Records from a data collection

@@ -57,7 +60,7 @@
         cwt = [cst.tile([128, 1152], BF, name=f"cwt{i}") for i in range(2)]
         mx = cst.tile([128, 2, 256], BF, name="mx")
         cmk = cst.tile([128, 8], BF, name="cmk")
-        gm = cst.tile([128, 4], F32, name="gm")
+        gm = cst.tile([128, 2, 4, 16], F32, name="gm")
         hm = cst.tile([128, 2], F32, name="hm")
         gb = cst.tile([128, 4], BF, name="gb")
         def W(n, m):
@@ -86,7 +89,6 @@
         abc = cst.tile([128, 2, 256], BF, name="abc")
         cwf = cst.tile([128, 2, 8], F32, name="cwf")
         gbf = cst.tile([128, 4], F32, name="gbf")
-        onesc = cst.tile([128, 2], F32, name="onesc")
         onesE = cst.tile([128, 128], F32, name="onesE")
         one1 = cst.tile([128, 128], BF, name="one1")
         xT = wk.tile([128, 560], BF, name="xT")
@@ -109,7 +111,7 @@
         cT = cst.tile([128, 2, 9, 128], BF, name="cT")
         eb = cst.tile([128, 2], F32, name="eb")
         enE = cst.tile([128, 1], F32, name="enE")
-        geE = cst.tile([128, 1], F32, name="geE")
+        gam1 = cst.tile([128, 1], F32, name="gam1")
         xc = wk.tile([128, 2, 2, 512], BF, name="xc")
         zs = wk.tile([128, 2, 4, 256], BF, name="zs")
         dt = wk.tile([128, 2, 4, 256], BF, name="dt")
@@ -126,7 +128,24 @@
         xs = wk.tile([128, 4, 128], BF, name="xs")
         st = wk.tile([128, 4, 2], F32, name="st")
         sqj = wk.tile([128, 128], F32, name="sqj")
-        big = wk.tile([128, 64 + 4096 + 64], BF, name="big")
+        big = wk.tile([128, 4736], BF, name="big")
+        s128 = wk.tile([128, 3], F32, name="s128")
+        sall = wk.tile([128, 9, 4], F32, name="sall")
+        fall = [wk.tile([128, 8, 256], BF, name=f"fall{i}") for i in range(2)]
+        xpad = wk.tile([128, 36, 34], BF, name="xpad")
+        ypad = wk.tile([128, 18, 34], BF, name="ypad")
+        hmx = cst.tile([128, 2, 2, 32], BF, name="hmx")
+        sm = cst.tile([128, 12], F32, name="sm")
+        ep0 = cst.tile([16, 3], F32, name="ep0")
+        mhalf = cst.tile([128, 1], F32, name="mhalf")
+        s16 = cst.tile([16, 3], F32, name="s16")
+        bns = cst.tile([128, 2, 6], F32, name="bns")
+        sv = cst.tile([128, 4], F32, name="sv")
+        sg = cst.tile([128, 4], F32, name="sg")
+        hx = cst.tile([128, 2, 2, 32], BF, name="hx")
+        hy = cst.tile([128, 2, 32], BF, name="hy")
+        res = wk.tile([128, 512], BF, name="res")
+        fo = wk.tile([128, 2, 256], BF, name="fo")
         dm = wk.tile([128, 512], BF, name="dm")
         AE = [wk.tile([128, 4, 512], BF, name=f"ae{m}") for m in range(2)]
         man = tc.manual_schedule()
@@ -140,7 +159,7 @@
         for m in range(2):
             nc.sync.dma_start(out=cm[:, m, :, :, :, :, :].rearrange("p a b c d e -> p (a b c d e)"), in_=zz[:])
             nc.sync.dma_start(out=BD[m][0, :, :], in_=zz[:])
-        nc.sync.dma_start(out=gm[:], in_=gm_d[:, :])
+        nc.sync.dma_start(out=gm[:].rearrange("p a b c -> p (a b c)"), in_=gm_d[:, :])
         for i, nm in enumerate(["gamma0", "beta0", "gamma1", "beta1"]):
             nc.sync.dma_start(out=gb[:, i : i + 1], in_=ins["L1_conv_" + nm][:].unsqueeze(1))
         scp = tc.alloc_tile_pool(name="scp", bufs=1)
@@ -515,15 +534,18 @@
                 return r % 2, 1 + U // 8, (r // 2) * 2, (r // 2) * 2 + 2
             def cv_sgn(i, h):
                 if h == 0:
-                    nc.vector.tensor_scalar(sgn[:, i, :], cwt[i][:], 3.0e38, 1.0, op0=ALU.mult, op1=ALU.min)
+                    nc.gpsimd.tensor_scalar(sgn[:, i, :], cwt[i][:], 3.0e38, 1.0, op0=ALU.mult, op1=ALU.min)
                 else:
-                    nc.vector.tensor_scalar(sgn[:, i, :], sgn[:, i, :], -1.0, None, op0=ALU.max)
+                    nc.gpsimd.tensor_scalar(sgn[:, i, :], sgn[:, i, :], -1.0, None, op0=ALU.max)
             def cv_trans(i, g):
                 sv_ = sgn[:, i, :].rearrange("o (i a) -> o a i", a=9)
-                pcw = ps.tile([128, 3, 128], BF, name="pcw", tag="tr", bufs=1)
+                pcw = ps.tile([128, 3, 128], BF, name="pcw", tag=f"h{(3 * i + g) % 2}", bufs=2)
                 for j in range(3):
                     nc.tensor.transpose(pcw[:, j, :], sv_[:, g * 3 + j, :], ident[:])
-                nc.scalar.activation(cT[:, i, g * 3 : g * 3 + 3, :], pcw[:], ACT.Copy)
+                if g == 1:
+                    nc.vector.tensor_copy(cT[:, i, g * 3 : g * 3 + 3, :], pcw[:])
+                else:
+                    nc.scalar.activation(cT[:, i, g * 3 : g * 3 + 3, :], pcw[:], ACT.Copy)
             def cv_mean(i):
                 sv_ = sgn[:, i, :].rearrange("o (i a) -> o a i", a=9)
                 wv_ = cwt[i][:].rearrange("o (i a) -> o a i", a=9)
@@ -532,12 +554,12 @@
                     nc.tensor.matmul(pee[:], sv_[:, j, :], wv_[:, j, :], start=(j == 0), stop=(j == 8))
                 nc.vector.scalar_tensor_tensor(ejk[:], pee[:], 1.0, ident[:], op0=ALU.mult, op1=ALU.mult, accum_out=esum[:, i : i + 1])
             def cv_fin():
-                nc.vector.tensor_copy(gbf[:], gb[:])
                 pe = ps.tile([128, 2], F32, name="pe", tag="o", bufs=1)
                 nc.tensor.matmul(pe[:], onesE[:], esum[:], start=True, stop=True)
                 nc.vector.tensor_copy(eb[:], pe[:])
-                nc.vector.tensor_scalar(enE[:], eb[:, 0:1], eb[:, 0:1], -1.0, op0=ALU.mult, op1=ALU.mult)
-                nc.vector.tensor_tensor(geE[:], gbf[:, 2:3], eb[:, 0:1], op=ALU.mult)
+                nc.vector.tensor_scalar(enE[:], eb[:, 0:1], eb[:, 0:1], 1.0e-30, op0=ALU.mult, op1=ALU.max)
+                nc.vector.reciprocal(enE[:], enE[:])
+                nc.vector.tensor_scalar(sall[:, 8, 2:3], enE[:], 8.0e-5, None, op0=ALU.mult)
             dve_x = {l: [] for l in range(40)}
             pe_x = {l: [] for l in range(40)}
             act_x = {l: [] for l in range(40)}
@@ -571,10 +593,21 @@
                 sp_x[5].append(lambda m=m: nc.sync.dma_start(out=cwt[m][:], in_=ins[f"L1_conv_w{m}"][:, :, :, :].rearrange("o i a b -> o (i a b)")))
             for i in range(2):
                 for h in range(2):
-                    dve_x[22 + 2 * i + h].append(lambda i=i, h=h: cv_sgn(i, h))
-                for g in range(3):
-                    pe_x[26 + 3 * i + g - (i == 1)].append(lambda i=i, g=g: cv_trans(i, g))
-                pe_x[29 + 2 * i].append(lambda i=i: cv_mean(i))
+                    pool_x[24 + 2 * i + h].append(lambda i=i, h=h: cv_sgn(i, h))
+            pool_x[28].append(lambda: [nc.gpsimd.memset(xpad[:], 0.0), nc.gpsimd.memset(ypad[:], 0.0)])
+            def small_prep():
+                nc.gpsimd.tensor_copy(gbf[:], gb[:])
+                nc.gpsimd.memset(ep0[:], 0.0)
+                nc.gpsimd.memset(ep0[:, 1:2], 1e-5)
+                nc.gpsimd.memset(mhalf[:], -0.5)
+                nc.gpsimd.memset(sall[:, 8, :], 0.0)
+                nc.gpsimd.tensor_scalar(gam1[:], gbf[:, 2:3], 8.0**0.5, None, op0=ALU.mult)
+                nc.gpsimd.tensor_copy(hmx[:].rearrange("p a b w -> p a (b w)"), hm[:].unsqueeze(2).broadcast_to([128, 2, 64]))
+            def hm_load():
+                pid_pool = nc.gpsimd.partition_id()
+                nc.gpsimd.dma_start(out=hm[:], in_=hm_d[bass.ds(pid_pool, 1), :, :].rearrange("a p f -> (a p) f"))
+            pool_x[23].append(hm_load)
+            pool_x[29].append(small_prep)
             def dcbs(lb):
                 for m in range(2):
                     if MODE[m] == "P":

--

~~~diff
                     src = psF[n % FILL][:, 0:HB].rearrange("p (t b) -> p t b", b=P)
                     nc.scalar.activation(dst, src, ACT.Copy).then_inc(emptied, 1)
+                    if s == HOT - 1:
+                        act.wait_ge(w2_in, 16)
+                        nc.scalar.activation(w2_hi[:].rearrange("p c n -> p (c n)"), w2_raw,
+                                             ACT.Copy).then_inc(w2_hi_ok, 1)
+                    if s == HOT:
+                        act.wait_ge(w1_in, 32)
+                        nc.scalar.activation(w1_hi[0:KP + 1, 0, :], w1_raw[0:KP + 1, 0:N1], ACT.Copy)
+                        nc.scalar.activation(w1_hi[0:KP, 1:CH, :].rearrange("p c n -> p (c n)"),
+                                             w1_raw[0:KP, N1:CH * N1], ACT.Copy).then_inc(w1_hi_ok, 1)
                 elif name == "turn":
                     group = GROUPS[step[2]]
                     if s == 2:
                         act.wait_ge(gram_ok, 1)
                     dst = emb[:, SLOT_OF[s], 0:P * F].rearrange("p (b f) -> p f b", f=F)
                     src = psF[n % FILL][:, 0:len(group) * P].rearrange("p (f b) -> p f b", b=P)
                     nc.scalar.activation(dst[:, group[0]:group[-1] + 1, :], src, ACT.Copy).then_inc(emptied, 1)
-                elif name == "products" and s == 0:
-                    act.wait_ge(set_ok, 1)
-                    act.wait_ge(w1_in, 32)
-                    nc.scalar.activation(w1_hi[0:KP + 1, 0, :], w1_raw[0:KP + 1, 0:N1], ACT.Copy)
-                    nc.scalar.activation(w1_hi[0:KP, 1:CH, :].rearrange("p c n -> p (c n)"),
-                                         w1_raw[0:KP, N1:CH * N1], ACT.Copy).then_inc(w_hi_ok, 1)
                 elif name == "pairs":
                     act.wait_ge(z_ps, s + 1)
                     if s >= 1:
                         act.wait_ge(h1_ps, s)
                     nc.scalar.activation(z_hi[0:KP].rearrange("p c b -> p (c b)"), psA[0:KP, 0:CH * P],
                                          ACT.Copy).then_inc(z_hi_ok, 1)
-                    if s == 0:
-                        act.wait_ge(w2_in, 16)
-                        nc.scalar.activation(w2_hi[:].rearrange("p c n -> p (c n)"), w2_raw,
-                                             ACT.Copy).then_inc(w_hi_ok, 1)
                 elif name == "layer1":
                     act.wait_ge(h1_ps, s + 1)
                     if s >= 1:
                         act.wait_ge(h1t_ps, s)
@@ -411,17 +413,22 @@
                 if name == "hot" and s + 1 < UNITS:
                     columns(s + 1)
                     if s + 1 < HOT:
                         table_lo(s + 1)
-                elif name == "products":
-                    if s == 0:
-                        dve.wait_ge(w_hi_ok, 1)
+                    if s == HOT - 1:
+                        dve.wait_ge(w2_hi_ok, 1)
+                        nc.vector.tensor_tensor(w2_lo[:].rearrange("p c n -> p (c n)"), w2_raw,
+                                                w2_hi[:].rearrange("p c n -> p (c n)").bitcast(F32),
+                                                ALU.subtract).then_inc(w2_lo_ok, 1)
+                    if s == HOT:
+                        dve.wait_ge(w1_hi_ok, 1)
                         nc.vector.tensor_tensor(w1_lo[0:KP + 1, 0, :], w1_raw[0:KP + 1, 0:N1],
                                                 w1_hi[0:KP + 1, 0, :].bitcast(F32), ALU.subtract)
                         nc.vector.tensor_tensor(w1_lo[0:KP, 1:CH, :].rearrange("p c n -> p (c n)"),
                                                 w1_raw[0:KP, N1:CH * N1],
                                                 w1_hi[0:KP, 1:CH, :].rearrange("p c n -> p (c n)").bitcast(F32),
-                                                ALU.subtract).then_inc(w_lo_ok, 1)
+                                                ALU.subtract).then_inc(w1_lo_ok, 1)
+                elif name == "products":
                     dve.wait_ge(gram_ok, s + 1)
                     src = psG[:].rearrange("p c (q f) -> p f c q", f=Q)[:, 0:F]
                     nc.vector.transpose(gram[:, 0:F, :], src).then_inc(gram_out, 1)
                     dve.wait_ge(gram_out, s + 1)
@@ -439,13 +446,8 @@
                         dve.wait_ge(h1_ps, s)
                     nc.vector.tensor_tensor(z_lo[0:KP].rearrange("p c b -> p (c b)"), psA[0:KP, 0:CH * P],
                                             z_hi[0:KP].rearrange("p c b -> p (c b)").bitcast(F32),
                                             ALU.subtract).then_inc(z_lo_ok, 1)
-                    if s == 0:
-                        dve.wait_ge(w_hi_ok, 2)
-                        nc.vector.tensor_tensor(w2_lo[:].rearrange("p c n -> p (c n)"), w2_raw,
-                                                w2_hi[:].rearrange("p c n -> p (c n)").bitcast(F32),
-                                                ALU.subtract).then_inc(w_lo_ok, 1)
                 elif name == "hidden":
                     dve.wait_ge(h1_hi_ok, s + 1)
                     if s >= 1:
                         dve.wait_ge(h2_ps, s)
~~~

---

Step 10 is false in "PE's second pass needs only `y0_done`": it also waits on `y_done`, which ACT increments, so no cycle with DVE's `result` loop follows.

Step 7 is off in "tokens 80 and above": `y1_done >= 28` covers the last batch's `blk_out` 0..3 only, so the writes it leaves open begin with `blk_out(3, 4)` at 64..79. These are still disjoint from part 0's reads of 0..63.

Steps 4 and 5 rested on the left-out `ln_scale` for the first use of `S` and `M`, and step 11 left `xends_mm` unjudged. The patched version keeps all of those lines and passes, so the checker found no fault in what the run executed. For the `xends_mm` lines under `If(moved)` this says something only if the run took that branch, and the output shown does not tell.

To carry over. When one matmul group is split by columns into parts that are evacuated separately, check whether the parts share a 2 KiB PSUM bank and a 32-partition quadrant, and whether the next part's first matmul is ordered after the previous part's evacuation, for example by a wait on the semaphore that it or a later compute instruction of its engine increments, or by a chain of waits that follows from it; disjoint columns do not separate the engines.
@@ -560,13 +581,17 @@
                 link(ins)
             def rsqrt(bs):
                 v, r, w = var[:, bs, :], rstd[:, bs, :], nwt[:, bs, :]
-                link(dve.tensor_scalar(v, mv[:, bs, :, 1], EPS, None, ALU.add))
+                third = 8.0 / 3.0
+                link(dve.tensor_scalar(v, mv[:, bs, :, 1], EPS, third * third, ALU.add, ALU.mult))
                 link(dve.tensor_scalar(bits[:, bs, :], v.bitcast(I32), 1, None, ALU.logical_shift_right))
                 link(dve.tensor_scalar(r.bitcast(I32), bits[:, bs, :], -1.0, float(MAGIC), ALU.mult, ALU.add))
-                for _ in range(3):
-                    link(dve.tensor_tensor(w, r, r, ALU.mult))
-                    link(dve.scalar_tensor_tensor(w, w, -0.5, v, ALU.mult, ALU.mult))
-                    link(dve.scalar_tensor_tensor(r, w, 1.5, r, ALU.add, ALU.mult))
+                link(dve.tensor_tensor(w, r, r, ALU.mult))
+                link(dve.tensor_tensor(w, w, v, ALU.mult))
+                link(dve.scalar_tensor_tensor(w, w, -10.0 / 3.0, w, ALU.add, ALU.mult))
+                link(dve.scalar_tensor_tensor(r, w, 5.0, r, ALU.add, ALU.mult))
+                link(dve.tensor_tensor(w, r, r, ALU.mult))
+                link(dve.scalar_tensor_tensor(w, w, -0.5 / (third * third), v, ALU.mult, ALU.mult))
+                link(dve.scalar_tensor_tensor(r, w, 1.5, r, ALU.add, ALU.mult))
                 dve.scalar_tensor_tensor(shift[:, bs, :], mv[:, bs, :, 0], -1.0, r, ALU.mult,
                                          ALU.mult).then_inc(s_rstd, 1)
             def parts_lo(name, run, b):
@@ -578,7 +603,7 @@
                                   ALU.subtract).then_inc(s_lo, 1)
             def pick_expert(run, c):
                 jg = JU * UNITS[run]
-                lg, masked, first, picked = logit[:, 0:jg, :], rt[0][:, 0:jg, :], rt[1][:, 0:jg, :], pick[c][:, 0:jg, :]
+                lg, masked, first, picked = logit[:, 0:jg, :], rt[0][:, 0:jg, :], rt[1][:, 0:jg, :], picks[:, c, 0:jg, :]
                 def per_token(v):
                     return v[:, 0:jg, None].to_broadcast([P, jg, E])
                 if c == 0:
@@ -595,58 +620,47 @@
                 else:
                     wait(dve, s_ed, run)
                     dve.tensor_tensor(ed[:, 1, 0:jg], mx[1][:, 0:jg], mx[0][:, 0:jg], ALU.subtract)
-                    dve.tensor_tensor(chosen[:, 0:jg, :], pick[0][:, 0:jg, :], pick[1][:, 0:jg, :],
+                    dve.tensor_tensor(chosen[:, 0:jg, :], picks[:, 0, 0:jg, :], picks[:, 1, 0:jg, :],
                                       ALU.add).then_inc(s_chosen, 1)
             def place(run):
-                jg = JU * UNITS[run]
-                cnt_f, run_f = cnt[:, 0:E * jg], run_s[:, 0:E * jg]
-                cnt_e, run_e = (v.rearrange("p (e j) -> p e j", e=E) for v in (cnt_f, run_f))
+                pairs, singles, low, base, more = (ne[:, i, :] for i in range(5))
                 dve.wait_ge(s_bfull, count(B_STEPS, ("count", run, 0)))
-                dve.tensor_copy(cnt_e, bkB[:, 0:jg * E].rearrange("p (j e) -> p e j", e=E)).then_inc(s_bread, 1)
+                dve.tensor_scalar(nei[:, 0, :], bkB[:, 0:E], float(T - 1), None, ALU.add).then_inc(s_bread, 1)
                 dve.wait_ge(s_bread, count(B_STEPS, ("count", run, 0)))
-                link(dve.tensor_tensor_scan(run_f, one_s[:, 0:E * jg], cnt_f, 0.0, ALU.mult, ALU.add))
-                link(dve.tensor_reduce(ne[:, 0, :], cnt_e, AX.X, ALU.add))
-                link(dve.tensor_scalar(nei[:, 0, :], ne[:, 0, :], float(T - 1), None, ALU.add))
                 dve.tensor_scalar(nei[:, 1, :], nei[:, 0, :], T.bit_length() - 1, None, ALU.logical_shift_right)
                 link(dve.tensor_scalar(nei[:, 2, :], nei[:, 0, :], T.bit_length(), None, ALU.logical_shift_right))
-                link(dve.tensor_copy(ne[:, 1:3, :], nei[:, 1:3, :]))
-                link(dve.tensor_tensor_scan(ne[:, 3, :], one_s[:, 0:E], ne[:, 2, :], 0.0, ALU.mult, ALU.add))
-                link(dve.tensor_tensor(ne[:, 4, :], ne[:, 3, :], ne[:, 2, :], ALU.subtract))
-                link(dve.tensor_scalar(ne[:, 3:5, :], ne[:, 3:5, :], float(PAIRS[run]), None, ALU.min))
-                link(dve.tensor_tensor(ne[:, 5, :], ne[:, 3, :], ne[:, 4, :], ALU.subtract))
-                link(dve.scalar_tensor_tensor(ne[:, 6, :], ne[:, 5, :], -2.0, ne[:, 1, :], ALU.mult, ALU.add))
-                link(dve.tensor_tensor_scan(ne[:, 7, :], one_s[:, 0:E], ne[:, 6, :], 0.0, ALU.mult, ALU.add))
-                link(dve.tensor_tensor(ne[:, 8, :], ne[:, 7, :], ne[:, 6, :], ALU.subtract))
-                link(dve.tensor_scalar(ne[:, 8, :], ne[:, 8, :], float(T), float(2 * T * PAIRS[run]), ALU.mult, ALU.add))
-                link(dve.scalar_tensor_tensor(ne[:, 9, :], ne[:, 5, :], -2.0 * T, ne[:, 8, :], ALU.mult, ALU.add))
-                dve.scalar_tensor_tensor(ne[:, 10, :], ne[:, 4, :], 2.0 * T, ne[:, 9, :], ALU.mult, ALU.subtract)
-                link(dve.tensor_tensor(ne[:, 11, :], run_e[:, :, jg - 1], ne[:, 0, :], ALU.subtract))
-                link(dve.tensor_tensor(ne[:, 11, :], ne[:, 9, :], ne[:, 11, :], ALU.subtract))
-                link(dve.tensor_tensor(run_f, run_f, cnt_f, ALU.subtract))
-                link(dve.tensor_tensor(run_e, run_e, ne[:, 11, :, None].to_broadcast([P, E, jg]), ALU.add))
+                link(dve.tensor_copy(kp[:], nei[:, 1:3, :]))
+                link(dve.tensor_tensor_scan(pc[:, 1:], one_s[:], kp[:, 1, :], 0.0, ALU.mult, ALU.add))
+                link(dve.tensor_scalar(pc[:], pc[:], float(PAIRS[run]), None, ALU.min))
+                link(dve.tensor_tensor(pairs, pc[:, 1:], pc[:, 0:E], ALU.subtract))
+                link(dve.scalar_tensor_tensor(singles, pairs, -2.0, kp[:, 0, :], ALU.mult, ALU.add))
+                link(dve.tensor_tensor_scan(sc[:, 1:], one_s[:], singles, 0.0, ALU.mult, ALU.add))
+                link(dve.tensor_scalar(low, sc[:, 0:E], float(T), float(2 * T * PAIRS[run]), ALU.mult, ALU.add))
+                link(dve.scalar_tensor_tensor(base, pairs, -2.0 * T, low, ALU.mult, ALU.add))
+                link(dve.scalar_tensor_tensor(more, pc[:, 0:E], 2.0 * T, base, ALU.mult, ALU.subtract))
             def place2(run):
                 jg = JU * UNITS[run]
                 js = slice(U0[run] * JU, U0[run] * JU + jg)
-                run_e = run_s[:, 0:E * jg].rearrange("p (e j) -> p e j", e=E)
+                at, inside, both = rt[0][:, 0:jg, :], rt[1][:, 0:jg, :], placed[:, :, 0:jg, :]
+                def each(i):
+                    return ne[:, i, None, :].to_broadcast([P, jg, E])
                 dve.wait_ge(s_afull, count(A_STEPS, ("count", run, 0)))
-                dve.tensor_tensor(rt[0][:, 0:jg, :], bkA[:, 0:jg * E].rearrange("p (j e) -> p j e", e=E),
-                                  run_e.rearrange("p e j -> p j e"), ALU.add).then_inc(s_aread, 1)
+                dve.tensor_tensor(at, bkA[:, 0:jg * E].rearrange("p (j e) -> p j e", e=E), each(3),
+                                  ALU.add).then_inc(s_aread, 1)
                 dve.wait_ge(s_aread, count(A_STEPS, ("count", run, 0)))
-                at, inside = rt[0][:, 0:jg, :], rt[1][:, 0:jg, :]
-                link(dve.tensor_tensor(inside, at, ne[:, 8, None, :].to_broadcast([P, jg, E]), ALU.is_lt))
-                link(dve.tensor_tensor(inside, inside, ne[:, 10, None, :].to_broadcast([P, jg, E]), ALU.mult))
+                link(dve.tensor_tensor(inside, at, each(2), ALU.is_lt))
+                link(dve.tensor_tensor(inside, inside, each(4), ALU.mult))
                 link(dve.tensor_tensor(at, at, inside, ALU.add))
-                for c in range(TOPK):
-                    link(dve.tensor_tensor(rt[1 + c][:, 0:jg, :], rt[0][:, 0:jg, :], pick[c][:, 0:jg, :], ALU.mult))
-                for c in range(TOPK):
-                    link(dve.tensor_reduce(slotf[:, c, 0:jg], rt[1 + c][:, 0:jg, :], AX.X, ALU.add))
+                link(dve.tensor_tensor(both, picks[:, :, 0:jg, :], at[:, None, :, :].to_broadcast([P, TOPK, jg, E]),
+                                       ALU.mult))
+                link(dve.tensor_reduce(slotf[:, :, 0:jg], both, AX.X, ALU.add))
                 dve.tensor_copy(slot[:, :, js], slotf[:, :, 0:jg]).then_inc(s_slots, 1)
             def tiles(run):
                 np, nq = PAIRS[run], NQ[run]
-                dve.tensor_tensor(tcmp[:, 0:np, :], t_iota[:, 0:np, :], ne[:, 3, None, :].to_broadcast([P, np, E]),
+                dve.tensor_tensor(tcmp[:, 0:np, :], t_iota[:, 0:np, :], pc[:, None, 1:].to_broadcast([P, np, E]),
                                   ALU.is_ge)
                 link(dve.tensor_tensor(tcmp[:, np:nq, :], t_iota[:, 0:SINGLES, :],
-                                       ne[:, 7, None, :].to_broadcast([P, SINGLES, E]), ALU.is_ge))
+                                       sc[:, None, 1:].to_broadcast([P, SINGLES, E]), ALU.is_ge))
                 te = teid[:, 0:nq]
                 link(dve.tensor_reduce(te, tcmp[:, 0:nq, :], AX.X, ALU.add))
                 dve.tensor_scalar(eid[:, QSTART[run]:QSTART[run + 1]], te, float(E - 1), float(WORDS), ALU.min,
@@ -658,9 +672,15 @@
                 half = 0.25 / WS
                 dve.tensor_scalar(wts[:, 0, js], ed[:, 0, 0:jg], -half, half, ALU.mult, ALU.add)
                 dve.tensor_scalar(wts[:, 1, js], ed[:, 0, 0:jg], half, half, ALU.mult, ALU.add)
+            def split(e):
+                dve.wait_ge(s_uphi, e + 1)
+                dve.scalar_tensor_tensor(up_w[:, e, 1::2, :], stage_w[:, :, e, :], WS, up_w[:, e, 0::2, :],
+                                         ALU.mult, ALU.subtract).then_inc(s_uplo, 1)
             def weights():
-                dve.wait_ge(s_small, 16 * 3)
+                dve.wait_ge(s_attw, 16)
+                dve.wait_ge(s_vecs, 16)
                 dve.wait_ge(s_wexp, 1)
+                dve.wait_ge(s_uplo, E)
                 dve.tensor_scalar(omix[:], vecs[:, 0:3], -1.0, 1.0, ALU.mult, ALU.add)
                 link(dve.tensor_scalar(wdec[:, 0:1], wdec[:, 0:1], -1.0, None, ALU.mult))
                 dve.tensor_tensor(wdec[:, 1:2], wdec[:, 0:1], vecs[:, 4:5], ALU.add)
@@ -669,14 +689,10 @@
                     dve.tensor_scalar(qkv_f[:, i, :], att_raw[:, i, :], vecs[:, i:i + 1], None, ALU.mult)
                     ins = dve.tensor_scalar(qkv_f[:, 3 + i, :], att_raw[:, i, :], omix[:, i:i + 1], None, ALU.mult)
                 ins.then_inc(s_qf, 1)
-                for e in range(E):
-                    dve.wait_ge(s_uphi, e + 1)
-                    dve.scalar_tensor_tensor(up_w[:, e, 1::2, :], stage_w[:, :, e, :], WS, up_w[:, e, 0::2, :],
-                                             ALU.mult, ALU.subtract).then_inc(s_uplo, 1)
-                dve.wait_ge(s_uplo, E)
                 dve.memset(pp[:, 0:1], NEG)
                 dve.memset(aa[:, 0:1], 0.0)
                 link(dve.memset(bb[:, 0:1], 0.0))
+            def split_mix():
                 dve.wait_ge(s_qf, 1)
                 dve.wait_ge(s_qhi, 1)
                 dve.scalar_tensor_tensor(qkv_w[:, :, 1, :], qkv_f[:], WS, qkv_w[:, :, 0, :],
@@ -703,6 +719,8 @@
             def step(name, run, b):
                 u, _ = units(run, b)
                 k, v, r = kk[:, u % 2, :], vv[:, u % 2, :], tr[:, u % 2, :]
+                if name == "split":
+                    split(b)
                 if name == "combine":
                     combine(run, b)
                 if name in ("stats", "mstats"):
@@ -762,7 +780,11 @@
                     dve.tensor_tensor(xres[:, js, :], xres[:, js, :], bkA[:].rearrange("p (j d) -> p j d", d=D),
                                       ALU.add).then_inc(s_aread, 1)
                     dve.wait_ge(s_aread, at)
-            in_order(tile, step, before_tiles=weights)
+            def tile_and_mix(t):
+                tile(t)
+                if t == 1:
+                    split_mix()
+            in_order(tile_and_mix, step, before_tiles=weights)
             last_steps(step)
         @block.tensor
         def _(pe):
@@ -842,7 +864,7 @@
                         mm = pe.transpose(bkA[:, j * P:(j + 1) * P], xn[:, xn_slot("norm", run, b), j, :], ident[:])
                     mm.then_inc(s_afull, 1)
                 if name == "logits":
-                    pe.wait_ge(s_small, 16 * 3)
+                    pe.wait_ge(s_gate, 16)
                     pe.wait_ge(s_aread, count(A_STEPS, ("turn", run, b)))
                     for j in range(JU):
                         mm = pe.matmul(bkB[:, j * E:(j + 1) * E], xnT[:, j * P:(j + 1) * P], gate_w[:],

Your objective
Reproduce verbatim the lines above, from the line with "nc.tensor.transpose(pcw[:, j, :], sv_[:, g" through the line with "nc.vector.tensor_copy(eb[:], pe[:])".

Answer box
                     nc.tensor.transpose(pcw[:, j, :], sv_[:, g * 3 + j, :], ident[:])
-                nc.scalar.activation(cT[:, i, g * 3 : g * 3 + 3, :], pcw[:], ACT.Copy)
+                if g == 1:
+                    nc.vector.tensor_copy(cT[:, i, g * 3 : g * 3 + 3, :], pcw[:])
+                else:
+                    nc.scalar.activation(cT[:, i, g * 3 : g * 3 + 3, :], pcw[:], ACT.Copy)
             def cv_mean(i):
                 sv_ = sgn[:, i, :].rearrange("o (i a) -> o a i", a=9)
                 wv_ = cwt[i][:].rearrange("o (i a) -> o a i", a=9)
@@ -532,12 +554,12 @@
                     nc.tensor.matmul(pee[:], sv_[:, j, :], wv_[:, j, :], start=(j == 0), stop=(j == 8))
                 nc.vector.scalar_tensor_tensor(ejk[:], pee[:], 1.0, ident[:], op0=ALU.mult, op1=ALU.mult, accum_out=esum[:, i : i + 1])
             def cv_fin():
-                nc.vector.tensor_copy(gbf[:], gb[:])
                 pe = ps.tile([128, 2], F32, name="pe", tag="o", bufs=1)
                 nc.tensor.matmul(pe[:], onesE[:], esum[:], start=True, stop=True)
                 nc.vector.tensor_copy(eb[:], pe[:])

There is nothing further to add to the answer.